The year 2015 was always going to be a busy one for the Asia ex-Japan corporate high yield sector, with some $12.4bn of bonds due to mature or available to be called back, according to Dealogic. The need for new money and the arrival of debut issuers will doubtless only add to that total.
In the last few years it would have been easy for the market to absorb this amount of supply, but 2015 will be anything but a smooth ride. With US interest rates predicted to rise, issuers are rushing to get their funding done as soon as possible.
Adding to the headaches is the fact that the Chinese property sector, which accounts for around 40% of the Asia ex-Japan high yield sector, has been hit by the failure of China's Kaisa to repay a HK$400m ($51.6m) loan. With Kaisa also expected to miss the 10.5% coupon of its $500m 2020s that falls due on January 8, issuers are now nervously sitting on the sidelines.
Still, not all is lost for high yield issuers. Ba1/BB+/BB+ rated China Auto Rental (CAR) is in the midst of meeting investors for a dollar bond this week and is looking for a bit of a buffer against the volatile market by targeting a Reg S/144A deal.

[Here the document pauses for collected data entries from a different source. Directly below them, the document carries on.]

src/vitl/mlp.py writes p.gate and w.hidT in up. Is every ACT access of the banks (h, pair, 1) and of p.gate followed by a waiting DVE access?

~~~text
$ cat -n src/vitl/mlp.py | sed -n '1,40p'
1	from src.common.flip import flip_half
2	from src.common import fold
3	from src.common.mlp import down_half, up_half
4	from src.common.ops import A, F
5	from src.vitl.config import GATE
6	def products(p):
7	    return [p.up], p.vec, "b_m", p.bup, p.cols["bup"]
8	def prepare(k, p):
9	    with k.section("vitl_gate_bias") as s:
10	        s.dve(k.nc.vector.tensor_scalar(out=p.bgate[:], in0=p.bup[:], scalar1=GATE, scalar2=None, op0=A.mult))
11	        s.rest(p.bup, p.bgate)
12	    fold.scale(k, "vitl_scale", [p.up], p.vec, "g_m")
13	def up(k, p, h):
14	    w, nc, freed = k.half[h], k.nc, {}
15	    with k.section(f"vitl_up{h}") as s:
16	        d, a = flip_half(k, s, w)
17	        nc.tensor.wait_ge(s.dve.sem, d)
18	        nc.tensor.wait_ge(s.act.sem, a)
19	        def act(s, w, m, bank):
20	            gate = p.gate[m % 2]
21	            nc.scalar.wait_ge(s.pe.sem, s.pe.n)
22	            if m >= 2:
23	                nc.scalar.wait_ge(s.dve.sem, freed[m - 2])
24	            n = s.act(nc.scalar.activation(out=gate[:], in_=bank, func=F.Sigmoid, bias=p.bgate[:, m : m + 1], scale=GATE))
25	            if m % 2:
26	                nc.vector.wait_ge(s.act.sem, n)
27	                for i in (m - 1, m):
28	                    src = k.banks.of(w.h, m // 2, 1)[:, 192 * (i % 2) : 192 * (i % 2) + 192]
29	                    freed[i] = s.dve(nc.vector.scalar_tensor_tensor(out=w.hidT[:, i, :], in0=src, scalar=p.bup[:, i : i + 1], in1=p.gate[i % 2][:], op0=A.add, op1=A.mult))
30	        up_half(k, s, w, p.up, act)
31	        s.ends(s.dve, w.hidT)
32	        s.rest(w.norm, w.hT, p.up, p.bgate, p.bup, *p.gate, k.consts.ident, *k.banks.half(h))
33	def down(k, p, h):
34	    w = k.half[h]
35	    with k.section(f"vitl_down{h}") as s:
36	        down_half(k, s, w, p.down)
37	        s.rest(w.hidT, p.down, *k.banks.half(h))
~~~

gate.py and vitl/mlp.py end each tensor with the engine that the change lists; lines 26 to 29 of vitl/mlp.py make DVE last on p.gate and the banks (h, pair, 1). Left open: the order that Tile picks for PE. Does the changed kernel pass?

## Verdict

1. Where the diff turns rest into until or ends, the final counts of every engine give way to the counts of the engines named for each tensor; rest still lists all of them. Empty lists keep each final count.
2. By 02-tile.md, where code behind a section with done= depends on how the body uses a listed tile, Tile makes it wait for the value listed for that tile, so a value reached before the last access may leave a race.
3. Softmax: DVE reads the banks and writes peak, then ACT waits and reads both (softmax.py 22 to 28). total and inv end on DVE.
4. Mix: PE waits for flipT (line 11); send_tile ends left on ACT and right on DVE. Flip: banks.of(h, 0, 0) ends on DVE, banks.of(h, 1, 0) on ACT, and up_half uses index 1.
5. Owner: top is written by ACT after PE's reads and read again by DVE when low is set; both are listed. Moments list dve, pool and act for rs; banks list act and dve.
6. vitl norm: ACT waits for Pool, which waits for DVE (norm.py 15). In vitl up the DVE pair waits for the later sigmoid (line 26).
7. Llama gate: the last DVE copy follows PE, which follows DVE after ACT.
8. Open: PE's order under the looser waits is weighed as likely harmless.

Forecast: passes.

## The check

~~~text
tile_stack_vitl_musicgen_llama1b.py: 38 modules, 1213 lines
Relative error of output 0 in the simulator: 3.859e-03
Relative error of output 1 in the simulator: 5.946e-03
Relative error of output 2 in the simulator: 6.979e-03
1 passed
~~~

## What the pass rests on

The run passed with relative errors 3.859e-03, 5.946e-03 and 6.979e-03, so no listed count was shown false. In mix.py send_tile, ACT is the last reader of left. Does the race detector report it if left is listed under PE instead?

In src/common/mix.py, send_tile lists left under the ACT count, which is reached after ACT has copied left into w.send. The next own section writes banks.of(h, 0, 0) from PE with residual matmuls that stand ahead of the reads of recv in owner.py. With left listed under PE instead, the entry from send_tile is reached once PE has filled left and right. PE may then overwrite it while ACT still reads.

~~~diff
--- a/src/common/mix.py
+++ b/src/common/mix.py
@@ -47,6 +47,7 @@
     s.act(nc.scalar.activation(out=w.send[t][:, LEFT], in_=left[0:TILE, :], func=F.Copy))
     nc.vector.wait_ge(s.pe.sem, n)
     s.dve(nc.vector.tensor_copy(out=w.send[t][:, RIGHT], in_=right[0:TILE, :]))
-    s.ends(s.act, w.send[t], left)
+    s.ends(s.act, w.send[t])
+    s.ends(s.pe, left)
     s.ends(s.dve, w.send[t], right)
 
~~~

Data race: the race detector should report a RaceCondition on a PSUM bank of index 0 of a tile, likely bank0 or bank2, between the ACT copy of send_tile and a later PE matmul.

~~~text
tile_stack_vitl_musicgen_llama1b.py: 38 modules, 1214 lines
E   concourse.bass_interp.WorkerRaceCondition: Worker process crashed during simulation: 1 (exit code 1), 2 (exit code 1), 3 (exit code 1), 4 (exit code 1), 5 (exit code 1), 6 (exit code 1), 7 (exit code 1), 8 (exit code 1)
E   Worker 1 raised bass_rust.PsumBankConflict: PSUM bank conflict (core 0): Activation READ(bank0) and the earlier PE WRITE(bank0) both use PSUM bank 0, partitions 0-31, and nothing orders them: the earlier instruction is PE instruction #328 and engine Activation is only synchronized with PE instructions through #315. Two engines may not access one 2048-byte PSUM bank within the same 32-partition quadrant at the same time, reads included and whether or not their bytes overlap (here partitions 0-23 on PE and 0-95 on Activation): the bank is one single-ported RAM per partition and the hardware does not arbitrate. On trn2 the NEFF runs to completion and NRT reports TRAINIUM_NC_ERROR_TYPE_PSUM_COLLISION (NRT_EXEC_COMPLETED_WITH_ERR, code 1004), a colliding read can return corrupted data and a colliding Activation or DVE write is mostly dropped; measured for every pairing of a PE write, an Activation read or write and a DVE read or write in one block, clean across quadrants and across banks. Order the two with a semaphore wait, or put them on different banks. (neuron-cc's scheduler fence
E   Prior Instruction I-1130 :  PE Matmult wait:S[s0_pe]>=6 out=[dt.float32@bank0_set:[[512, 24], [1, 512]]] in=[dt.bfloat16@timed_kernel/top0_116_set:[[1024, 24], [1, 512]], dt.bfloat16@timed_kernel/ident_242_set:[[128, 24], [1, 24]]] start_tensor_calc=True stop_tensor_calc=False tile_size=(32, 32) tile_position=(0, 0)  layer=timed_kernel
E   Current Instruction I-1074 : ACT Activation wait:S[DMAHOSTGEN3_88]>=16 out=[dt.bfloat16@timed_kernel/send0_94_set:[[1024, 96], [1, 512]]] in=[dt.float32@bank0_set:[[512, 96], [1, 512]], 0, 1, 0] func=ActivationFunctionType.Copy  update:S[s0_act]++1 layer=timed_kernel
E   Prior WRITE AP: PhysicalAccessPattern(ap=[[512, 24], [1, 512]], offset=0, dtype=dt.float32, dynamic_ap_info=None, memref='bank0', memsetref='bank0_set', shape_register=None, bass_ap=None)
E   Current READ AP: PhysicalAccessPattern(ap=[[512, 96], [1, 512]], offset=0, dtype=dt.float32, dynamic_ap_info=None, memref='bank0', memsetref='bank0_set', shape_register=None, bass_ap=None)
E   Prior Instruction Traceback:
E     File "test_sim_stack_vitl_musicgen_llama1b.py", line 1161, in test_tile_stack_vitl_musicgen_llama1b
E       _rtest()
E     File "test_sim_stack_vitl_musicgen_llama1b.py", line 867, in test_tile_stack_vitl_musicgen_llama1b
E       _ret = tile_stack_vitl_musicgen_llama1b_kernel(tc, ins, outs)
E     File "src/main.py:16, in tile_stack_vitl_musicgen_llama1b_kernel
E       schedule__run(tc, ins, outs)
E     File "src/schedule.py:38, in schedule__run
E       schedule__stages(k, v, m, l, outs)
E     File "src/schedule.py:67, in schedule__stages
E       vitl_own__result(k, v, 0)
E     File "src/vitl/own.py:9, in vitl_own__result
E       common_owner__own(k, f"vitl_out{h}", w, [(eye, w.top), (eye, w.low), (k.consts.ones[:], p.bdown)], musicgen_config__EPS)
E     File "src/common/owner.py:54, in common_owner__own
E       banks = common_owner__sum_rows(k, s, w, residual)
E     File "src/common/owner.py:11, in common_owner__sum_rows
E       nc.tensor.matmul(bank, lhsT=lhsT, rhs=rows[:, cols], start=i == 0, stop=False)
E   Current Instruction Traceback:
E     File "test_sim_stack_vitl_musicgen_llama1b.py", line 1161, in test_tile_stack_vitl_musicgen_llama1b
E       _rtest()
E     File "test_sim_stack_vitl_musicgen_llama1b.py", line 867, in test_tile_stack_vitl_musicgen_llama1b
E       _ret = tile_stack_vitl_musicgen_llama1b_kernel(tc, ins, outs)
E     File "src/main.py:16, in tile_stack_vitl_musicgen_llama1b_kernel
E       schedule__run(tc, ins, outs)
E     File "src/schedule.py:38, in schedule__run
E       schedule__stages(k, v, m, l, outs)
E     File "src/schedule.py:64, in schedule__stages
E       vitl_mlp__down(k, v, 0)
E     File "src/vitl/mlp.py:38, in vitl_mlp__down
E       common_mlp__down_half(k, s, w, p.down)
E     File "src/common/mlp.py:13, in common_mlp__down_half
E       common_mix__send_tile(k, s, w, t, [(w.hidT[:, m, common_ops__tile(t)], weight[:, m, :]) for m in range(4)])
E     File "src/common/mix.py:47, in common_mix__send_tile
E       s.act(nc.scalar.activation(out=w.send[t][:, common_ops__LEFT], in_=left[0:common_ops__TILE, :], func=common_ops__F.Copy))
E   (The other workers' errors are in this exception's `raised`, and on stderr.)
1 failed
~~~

If successful, this could well be the template for other high yield issuers in the region, which have so far been rather reluctant to distribute into the US due to the extra cost, effort and time involved.
This is hardly surprising. Asia has been flush with dollar liquidity thanks to US quantitative easing. As long as pricing was not too ambitious, getting a deal done in Reg S-only format to mainly Asian investors was rarely tough. Of the 69 Asia ex-Japan high yield bonds to have priced last year, more than 70% were executed in Reg S-only format, according to Dealogic.
But this year's huge refinancing needs, plus pressure to wrap up that refinancing before rates rise, mean the balance of power has now shifted towards investors. Bankers are already predicting that new issue premiums will need to rise from the recent average of 10bp-20bp.
By targeting 144A investors, Asian borrowers could minimise many of these problems. The bigger investor pool and increased liquidity available could reduce the new issue concession for the right names.
Apart from more competitive pricing, 144A issuers also have the benefit of executing bigger transactions, reducing the number of times they need to come to the market. Some of last year’s biggest high yield transactions from Asia were done in 144A format, such as Country Garden’s $550m 7.875% 2019 and Wynn Macau’s $750m 5.25% 2021.
Of course, not every Asian high yield name can make the jump to 144A. Chinese car rental company CAR, which is roadshowing a dollar bond, is one that looks to be well placed, thanks to its ties with The Hertz Corp and Warburg Pincus.
As things stand, the full benefits of a 144A deal are open only to a few names or sectors that US funds are familiar with, such as automobile or oil and gas firms. Oil rig maker Honghua Group’s $200m 7.45% 2019, for example, recorded an impressive $1.4bn order book last September, with US funds allocated 34% of the deal.
But as the Asian high yield market continues to develop, any lack of familiarity will diminish. In fact, bankers are already seeing a differentiation among US investors when it comes to Chinese property bonds. Leading real estate developers such as Country Garden already have a huge investor following in the US; more leveraged peers continue to be neglected.
On the surface it may look easier to stay at home. But tighter liquidity in Asia and an overcrowded market mean that 144A now looks the safer bet.